Patterns

문서 > LLM Observability > Monitoring > Patterns

이 페이지는 아직 한국어로 제공되지 않습니다. 번역 작업 중입니다.
현재 번역 프로젝트에 대한 질문이나 피드백이 있으신 경우 언제든지 연락주시기 바랍니다.

Join the Preview

Patterns is in Preview.

Overview

Patterns automatically clusters your LLM application’s production traffic into meaningful topics, helping you understand what users are asking, identify coverage gaps, and diagnose failure modes.

How it works

Patterns uses text embeddings to group your application’s inputs into hierarchical topics. Topic labels are automatically generated using an LLM, giving you an interpretable view of production behavior without manual tagging.

When you run a pipeline, Patterns:

Pulls LLM interactions from your production traffic based on your filter and sampling configuration
Embeds interactions semantically and clusters them
Names each cluster with an AI-generated label and summary using Datadog’s in-house models
Organizes clusters into a parent-child topic hierarchy

Each topic shows its interaction volume, share of total traffic, and a coherence score — a measure of how semantically similar the interactions within the topic are to each other (0.0–1.0). Interactions that don’t fit any cluster are collected into an Outliers group.

Explore your Patterns

Read the summary metrics

The top of the Patterns page shows three metrics from your most recent run:

Total interactions: How many interactions were analyzed
Identified topics: The total number of distinct topics found, including parent and child topics
Classified: The percentage of analyzed interactions assigned to a named topic — interactions in Outliers count as unclassified

A high Classified percentage (above 80%) means the pipeline found meaningful structure in your traffic. A low percentage suggests high variance across interaction types or a filter that spans very different use cases.

The Patterns page displays traces grouped by topic.

The topic table provides a hierarchical view of all discovered topics. Each topic shows:

Topic name — auto-generated based on the interactions in the cluster
Summary — a plain-language description of what the topic represents
Interactions — count and percentage of total traffic
Coherence — a measure of how semantically similar the interactions within the topic are to each other (0.0 – 1.0)

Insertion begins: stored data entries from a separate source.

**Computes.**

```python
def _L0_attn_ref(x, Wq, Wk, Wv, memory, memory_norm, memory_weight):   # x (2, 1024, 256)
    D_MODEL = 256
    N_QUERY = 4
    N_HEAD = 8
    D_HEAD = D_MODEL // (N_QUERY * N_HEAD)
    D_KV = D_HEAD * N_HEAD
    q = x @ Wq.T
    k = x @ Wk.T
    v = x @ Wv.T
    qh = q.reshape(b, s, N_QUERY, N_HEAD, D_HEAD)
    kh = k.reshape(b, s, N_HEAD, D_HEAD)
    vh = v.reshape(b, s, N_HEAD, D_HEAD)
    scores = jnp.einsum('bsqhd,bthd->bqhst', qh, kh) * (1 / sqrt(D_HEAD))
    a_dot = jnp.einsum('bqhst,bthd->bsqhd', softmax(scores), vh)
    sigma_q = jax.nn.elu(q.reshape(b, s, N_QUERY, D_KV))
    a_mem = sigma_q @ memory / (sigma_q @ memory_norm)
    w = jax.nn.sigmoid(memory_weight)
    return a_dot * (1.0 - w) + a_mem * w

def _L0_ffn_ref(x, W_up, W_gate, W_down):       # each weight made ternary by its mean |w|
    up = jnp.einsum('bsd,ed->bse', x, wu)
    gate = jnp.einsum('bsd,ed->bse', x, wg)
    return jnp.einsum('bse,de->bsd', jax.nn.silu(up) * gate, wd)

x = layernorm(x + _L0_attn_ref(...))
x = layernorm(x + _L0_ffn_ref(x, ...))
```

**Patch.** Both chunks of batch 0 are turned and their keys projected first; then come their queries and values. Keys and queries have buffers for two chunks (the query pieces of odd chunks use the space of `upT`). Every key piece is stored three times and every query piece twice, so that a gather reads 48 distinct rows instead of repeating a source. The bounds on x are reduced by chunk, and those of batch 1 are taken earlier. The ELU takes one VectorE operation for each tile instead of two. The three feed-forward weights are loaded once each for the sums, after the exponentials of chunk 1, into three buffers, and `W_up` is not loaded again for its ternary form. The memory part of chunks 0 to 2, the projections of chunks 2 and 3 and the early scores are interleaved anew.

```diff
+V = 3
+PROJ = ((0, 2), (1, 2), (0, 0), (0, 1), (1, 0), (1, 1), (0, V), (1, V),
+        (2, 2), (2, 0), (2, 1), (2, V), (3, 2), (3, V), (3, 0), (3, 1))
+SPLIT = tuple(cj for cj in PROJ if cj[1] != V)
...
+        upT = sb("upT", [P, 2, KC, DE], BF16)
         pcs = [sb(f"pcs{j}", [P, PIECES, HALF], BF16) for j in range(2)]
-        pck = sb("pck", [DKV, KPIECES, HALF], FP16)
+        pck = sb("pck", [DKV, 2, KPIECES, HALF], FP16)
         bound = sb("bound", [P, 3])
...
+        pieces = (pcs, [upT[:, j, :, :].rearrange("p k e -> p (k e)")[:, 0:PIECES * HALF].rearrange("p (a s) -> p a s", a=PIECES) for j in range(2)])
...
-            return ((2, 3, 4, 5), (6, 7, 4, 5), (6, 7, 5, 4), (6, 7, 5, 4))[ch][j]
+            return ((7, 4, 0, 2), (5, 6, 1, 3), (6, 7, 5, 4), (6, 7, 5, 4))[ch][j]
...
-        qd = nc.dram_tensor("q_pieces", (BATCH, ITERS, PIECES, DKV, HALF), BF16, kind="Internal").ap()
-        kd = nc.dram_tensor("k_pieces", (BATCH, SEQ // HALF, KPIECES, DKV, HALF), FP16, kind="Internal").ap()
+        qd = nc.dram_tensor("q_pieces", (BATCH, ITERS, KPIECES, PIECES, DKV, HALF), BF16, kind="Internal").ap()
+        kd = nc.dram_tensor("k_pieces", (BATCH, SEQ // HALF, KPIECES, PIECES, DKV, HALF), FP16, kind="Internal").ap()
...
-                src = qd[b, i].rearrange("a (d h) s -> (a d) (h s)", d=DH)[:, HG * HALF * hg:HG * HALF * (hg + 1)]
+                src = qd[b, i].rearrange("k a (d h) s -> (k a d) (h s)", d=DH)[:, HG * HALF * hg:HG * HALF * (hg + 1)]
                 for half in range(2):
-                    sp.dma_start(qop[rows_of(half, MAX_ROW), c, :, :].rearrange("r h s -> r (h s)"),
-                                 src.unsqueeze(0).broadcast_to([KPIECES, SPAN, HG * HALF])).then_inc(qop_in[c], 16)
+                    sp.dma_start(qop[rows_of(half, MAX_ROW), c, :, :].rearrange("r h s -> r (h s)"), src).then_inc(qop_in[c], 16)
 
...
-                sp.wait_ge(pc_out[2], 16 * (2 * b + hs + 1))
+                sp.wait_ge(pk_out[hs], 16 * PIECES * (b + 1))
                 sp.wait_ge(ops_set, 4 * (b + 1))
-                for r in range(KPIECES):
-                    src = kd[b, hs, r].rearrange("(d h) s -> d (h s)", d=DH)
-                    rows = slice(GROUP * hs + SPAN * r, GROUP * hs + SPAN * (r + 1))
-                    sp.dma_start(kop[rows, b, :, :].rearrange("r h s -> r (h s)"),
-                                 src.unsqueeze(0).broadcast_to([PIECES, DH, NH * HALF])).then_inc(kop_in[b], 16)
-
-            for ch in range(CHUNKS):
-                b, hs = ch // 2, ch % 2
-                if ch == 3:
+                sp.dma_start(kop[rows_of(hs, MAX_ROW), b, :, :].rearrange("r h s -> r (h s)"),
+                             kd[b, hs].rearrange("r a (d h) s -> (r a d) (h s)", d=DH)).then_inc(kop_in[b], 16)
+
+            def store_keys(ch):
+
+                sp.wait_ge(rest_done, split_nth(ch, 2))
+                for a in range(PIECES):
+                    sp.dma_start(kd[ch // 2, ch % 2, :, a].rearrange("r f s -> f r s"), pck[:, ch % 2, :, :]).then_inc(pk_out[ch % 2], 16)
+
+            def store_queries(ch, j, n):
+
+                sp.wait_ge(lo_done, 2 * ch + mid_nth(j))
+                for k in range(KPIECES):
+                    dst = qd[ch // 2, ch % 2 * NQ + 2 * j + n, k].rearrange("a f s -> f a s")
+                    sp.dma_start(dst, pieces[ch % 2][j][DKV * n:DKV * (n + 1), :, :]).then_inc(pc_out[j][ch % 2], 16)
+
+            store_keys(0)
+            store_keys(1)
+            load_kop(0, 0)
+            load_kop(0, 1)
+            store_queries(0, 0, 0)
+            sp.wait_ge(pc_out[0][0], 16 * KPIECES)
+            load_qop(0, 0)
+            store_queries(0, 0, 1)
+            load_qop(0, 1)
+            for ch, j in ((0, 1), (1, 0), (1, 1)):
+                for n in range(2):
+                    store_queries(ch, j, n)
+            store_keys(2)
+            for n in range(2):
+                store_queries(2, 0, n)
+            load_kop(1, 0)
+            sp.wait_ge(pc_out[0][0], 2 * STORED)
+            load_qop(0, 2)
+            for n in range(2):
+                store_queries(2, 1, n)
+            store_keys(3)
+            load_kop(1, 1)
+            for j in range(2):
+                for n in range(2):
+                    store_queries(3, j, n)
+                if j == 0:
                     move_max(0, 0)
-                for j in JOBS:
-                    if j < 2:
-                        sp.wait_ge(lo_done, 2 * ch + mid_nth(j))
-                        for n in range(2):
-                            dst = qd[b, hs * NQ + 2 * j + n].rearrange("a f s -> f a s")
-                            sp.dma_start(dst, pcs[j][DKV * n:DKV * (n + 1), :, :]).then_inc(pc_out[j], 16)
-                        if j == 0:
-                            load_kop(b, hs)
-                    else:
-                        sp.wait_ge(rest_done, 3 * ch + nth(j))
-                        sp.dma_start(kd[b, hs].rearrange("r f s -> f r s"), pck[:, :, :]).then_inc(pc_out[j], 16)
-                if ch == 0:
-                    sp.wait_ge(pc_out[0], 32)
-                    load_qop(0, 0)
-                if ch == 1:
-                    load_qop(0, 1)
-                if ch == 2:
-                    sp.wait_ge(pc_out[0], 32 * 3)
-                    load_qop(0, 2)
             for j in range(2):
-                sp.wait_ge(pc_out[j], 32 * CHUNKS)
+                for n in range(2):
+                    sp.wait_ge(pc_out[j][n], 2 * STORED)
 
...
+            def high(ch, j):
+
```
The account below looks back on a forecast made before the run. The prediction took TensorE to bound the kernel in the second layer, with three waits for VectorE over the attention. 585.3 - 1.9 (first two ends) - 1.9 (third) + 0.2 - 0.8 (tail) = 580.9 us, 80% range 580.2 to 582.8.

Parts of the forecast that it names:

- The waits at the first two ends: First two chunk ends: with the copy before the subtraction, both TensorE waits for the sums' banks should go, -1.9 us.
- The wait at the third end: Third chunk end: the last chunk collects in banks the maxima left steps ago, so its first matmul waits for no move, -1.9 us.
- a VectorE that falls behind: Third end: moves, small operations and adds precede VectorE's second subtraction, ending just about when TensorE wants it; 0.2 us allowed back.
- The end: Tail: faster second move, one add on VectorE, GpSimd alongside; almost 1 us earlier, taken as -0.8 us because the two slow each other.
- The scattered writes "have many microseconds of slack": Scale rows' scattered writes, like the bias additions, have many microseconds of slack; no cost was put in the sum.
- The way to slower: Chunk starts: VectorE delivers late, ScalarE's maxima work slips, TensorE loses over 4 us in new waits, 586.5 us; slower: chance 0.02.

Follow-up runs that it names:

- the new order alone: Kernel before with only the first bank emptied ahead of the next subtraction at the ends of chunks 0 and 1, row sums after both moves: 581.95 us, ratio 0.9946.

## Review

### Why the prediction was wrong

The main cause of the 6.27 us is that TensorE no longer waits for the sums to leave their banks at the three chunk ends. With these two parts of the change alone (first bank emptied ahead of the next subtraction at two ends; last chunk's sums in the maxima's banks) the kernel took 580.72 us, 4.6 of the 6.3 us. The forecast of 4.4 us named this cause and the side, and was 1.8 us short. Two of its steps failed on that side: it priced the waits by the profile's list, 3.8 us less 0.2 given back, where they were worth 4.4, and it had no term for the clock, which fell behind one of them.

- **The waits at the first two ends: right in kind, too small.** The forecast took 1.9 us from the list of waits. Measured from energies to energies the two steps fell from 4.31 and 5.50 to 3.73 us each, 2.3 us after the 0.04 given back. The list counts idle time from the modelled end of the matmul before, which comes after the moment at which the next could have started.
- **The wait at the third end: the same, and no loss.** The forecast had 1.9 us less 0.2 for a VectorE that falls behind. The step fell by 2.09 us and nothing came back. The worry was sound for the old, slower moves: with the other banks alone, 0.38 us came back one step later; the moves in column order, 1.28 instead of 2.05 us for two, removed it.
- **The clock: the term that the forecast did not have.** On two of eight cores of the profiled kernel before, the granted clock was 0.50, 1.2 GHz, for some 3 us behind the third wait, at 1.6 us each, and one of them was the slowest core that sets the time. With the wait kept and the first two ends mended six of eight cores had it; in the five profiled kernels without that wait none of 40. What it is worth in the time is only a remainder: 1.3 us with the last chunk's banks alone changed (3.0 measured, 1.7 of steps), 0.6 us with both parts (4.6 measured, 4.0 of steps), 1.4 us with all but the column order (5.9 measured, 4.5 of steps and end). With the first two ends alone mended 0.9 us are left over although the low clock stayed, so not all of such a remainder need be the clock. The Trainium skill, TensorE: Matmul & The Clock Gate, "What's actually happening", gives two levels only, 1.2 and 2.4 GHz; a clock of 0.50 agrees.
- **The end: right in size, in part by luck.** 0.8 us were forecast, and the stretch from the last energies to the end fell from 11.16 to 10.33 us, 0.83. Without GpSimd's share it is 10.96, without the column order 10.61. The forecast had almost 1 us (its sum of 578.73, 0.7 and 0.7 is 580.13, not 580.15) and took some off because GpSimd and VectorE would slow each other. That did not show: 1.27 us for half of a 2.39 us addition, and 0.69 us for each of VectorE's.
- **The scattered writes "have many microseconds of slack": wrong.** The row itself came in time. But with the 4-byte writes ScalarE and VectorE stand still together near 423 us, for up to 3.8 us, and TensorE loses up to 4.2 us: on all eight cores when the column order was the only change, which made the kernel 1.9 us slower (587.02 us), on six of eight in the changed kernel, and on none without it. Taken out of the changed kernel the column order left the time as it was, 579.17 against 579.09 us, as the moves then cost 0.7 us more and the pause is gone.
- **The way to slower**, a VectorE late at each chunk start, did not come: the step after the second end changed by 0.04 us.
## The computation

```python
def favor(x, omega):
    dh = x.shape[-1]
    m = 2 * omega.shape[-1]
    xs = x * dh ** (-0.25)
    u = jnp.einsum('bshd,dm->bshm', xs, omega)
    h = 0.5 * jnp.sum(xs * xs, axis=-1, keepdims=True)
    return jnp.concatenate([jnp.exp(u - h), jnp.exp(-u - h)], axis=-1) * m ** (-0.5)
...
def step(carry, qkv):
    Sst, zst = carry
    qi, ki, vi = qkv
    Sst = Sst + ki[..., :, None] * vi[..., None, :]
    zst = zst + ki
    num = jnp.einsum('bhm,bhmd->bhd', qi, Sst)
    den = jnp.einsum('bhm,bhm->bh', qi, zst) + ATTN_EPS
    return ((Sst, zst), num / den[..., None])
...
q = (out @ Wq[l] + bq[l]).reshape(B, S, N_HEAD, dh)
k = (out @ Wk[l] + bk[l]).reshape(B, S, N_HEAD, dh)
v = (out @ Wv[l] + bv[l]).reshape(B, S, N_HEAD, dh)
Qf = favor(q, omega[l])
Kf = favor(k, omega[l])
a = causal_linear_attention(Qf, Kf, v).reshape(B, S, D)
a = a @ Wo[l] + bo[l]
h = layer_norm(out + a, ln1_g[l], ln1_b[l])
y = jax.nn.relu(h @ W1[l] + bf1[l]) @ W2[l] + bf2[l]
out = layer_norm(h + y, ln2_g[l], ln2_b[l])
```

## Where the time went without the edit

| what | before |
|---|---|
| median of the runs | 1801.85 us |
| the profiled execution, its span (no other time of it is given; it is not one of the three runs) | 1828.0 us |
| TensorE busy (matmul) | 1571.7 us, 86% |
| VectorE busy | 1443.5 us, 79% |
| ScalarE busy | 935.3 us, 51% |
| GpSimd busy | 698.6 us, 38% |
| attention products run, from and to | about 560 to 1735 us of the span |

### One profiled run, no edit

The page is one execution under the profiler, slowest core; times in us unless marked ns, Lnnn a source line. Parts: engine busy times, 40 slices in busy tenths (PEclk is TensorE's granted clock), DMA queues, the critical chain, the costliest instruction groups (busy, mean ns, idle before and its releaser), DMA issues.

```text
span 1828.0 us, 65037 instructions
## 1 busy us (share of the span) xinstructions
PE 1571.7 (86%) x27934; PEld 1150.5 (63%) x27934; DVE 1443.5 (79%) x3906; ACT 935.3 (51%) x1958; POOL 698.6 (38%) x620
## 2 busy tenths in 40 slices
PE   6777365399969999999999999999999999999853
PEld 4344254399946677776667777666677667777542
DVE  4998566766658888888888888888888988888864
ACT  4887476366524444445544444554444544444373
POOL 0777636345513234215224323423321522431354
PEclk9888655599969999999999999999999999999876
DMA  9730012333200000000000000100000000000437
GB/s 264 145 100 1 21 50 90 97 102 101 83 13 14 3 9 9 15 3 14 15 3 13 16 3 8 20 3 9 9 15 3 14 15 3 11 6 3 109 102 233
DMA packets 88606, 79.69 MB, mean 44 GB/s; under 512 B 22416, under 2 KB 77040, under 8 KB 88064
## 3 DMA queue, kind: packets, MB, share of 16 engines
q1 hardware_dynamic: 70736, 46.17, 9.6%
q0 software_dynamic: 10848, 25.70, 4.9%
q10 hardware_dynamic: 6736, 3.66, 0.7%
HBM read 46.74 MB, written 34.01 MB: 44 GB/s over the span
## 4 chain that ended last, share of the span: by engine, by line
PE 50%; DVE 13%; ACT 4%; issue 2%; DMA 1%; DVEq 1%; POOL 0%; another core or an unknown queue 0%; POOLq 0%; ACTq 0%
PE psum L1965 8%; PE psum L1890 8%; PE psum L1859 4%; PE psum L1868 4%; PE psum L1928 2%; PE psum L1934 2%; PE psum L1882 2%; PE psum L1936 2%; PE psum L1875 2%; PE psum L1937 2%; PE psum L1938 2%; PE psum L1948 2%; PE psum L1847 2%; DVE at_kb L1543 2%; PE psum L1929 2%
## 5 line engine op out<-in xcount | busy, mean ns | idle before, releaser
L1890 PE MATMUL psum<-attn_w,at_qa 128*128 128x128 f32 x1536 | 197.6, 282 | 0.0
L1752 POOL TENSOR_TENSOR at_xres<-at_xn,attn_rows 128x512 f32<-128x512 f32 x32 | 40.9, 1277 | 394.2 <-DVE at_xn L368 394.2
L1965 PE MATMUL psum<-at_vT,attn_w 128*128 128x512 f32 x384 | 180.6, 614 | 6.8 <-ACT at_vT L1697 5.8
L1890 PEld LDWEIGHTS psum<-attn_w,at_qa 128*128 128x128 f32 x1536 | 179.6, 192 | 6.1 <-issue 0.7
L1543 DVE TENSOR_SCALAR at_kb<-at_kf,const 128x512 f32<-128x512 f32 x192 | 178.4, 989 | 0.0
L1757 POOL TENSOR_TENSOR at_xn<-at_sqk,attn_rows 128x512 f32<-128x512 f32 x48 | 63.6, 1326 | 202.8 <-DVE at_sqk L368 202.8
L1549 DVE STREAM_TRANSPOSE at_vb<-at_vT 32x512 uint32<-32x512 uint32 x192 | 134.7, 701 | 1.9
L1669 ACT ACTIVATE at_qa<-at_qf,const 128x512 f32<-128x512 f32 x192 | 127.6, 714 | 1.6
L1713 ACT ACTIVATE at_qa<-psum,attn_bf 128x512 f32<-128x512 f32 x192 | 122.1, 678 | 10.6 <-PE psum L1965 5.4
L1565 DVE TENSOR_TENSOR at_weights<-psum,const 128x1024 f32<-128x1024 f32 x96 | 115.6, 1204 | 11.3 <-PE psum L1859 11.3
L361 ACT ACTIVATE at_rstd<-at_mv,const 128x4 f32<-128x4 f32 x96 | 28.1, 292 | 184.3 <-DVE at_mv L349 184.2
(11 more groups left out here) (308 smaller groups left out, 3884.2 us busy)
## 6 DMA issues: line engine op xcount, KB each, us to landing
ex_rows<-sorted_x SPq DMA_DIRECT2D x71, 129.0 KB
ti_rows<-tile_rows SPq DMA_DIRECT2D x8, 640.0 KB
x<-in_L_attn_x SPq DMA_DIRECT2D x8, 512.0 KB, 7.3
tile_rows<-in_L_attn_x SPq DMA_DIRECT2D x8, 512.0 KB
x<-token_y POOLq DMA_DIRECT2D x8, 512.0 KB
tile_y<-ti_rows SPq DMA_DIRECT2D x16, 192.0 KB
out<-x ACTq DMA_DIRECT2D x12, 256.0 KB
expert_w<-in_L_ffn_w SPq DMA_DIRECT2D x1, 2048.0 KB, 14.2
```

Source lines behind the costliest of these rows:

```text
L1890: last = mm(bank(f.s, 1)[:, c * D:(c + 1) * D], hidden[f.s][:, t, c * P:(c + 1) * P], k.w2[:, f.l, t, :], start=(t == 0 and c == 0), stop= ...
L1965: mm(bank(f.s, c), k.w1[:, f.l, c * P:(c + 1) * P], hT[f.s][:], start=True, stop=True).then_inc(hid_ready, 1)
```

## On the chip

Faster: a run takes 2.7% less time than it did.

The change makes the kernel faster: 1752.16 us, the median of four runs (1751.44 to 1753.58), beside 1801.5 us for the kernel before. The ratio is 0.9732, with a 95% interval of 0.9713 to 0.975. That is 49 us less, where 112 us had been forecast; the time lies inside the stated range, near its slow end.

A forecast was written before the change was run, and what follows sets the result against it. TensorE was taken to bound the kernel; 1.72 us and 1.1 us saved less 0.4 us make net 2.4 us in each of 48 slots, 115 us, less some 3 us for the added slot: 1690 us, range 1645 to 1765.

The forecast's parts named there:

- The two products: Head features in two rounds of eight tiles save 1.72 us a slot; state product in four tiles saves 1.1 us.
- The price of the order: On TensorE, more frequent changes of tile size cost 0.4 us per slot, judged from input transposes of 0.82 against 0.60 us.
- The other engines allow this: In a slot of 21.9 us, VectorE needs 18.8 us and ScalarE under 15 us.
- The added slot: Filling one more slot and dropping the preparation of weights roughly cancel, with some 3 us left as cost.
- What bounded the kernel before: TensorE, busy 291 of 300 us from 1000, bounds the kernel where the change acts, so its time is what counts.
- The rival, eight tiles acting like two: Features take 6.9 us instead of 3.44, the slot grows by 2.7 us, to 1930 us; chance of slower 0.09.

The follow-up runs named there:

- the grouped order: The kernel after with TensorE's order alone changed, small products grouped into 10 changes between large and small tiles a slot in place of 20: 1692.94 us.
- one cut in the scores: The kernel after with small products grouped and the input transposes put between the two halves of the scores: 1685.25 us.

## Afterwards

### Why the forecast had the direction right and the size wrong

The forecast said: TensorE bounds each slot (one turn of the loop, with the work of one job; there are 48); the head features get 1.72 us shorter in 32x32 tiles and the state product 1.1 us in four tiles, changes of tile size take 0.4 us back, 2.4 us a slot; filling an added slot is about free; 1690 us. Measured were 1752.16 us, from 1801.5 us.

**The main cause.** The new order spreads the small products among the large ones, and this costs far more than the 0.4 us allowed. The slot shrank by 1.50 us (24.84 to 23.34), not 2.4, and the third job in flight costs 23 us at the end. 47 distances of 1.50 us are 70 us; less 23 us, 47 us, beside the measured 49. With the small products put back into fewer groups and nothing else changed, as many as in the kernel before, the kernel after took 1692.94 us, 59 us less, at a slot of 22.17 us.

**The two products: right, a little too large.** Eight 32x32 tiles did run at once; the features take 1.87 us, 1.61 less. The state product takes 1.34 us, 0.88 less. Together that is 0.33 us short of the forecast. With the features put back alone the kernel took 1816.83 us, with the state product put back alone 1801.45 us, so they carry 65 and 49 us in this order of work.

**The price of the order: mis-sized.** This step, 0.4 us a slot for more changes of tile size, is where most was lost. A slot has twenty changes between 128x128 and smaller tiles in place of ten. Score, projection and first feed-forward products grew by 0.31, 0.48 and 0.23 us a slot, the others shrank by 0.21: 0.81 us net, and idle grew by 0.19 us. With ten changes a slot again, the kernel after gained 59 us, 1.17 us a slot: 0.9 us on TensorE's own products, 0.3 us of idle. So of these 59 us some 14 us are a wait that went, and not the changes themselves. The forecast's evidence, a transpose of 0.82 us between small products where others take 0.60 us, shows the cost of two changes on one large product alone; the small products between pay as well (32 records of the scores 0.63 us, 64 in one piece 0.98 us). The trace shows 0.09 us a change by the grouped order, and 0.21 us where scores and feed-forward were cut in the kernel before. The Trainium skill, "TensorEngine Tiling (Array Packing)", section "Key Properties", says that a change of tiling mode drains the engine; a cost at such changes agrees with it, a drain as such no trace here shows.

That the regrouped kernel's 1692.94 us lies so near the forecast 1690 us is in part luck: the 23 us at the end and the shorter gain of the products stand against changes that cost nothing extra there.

Expand parent topics to see their sub-topics and examine specific areas of your application’s traffic.

Open a topic’s detail view

Click any topic name to open the detail view. Here, you can:

Read the summary of what this topic represents
View the scatter plot. Each dot is an interaction, plotted by semantic similarity. Tighter clusters mean higher coherence.
Browse the interactions table: real user inputs and outputs from production, with the sub-topic label and a confidence score for each
Navigate to child topics listed below the scatter plot

Topic detail view showing scatter plot of interaction embeddings alongside a table of interactions with topic labels and confidence score

Trigger a new run

You can trigger a new clustering pipeline run to re-analyze your production traffic.

Click Run Pipeline.
Configure your analysis:
- Filter: Scope to a specific application, environment, or span type.
- Sampling rate: Set what percentage of matching interactions to include. The pipeline processes up to 10,000 records per run; if your filter matches more than that, records are randomly sampled down to the cap.
- Minimum Cluster Size (Advanced): Set the minium threshold for topic formation
Click Run. The pipeline runs in the background and takes 5 to 10 minutes. You can close the page, or visualize the progress of the pipeline hovering on the status pill.

When the pipeline completes, the Patterns page updates with the run date, lookback window, and status.

Use topics to improve your application

Understand your production traffic

Use the topic list to see what are users actually doing with their application.

Use traffic percentage to identify your most common use cases. The parent-child hierarchy helps you move from a high-level pattern down to the specific sub-patterns underneath.

Find evaluation coverage gaps

Compare your topic distribution against what your golden datasets actually cover. Look at topics that represent high production volume but have no corresponding evaluation cases: this is where your test coverage has gaps, and where model regressions are least likely to be caught before they reach users.

Diagnose failure patterns

Scope your pipeline filter to spans with poor quality scores or failed evaluations, then run the pipeline. The resulting topic taxonomy shows which types of requests are failing most, giving you a structured way to prioritize fixes instead of debugging trace by trace.

Track how traffic evolves

Re-run the pipeline periodically and compare topic distributions over time. When a new topic appears near the top that wasn’t there last month, this indicates that your users have found a new use case (or a new failure mode).